In 2003, a fire at a Hartford nursing home killed 16 elderly and disabled people. In the aftermath, 13 lawsuits were filed, but plaintiffs have still not received any money. In fact, they haven’t even gone to trial.

The reason for the delay? A dispute over exactly how much was available under the nursing home’s professional liability policy. The state Supreme Court just ruled this month, to the dismay of the plaintiffs, that just $1 million was available, and that amount would have to be split 13 ways.

Such a situation is unlikely to occur in the future. The Hartford fire — and the subsequent lawsuits — prompted legislation that was approved in the just-finished session of the General Assembly.

Now awaiting the signature of Gov. Dannel Malloy, the bill would require all nursing homes and home health care agencies, as of January 1, 2014, to have professional liability coverage that would provide up to $1 million for each person who is injured or killed because of professional negligence. However, there would be a $3 million cap for all claims within a coverage period.

The Connecticut Trial Lawyers Association backed the latest measure, as well as a similar bill proposed in 2012. "It was definitely an issue that was important to a lot of people and we got it passed with 15 minutes to spare" in the legislative session, said Rep. Gerald Fox III, co-chair of the Judiciary Committee. "I think most nursing homes do have professional liability insurance; that’s something we want to make clear. But there were some nursing homes out there without it, and if they went bankrupt or into financial distress, there would be no protection."

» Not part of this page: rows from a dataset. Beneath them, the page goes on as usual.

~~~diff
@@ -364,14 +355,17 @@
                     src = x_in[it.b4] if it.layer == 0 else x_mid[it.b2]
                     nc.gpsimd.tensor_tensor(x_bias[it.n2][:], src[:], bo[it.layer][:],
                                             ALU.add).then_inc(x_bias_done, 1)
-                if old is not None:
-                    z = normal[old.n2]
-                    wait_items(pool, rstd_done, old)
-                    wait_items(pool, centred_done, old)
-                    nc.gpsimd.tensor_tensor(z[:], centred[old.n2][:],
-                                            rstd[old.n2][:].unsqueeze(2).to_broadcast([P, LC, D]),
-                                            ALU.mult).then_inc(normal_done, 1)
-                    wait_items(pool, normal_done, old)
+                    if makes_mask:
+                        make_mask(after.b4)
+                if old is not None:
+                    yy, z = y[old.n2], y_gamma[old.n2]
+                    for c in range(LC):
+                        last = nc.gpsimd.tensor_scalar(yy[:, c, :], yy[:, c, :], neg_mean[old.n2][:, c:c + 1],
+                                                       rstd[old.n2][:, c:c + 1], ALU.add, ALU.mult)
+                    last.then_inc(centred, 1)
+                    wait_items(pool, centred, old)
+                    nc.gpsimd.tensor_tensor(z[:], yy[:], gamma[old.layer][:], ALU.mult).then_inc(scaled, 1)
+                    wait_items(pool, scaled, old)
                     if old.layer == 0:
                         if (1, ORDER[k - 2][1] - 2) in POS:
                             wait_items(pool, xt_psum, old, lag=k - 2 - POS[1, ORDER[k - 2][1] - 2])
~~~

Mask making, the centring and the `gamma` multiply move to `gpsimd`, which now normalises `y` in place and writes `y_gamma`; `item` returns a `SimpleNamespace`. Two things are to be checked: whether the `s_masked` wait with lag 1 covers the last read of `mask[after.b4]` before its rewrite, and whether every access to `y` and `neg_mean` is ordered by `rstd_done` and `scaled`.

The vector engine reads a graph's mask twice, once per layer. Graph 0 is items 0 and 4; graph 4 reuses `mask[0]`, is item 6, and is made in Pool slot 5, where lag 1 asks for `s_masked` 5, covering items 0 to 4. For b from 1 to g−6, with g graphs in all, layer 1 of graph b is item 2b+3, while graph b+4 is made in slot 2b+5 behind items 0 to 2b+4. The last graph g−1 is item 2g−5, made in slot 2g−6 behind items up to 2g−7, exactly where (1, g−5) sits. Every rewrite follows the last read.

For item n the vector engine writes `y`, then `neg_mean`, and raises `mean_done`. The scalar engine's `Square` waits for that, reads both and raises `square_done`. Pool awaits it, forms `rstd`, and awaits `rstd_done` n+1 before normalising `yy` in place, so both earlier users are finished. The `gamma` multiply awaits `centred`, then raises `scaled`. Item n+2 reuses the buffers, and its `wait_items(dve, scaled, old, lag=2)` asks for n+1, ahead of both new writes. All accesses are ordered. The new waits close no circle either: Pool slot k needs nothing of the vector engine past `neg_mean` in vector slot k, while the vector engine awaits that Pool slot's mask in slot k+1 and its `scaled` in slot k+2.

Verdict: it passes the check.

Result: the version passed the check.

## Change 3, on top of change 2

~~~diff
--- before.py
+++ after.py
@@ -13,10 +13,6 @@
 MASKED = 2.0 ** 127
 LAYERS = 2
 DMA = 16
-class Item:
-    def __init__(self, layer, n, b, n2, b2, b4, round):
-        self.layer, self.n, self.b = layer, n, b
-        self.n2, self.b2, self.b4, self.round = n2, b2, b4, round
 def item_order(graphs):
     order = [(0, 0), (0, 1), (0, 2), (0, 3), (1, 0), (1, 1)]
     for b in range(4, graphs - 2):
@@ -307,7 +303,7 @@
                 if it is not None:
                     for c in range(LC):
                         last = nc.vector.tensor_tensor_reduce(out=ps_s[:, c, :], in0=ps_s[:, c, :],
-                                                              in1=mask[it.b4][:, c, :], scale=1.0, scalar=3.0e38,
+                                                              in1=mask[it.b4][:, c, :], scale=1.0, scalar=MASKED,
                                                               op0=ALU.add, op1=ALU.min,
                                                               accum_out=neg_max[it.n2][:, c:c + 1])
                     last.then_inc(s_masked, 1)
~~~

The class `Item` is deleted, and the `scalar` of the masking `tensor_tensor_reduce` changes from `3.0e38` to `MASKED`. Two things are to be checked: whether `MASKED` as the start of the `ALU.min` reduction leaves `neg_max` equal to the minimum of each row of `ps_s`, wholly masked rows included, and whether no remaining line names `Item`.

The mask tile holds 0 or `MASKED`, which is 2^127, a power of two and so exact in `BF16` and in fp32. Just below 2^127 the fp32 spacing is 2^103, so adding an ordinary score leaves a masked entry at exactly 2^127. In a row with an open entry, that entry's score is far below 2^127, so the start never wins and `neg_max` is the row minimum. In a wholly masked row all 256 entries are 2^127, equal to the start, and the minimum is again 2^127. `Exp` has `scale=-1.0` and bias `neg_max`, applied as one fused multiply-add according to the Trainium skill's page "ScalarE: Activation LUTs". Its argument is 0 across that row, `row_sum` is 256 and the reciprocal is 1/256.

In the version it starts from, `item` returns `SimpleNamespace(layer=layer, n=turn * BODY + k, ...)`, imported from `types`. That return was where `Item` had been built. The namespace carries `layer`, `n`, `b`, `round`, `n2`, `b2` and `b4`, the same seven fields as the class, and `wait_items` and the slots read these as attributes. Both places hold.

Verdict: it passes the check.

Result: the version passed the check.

That’s what happened in the case that was before the Supreme Court. Because the company that owned the Greenwood Health Center nursing home filed for bankruptcy protection days after the fire, the only assets that the plaintiffs can file claims against are the limits of the professional liability policy. But questions over the policy terms have caused legal proceedings to drag out for more than a decade.

The Greenwood Health Center fire broke out on February 26, 2003, after psychiatric patient Leslie Andino set her bed on fire while flicking a cigarette lighter. Officials at the time said it was the 10th deadliest nursing home fire in U.S. history. Andino was charged with 16 counts of arson murder. She was later found incompetent to stand trial and remains committed to a psychiatric hospital.

Relatives of 13 of the 16 victims sued the nursing home’s operator for damages, saying it failed to adequately supervise Andino. The lawsuit also made negligence claims for insufficient response and a lack of safety training by the nursing home staff.

The case was assigned on the trial docket of Superior Court Judge Marshall Berger in Hartford, but it hasn’t gone very far since the issue of insurance coverage was raised. The nursing home was owned by the Lexington Healthcare Group, which was insured

by the Lexington Insurance Co., a subsidiary of AIG. (The two "Lexington" businesses are not related in any way.) The policy had two key numbers. As the insurance company saw it, at least, each of Lexington’s seven nursing homes had $1 million in coverage. But the total coverage for the company was $10 million.

In 2009, Judge Berger called the policy vague and said the 13 families should have access to the $10 million corporate policy limit. That would allow each plaintiff to recover up to $500,000, with the remainder available for attorney fees.

The insurance company’s lawyers, led by Jeffrey R. Babbin of Wiggin and Dana, appealed that decision directly to the Connecticut Supreme Court. Babbin argued that the aggregate limit of $10 million dollars applied to the nursing home’s seven properties together, and only provided $1 million of professional liability coverage per location.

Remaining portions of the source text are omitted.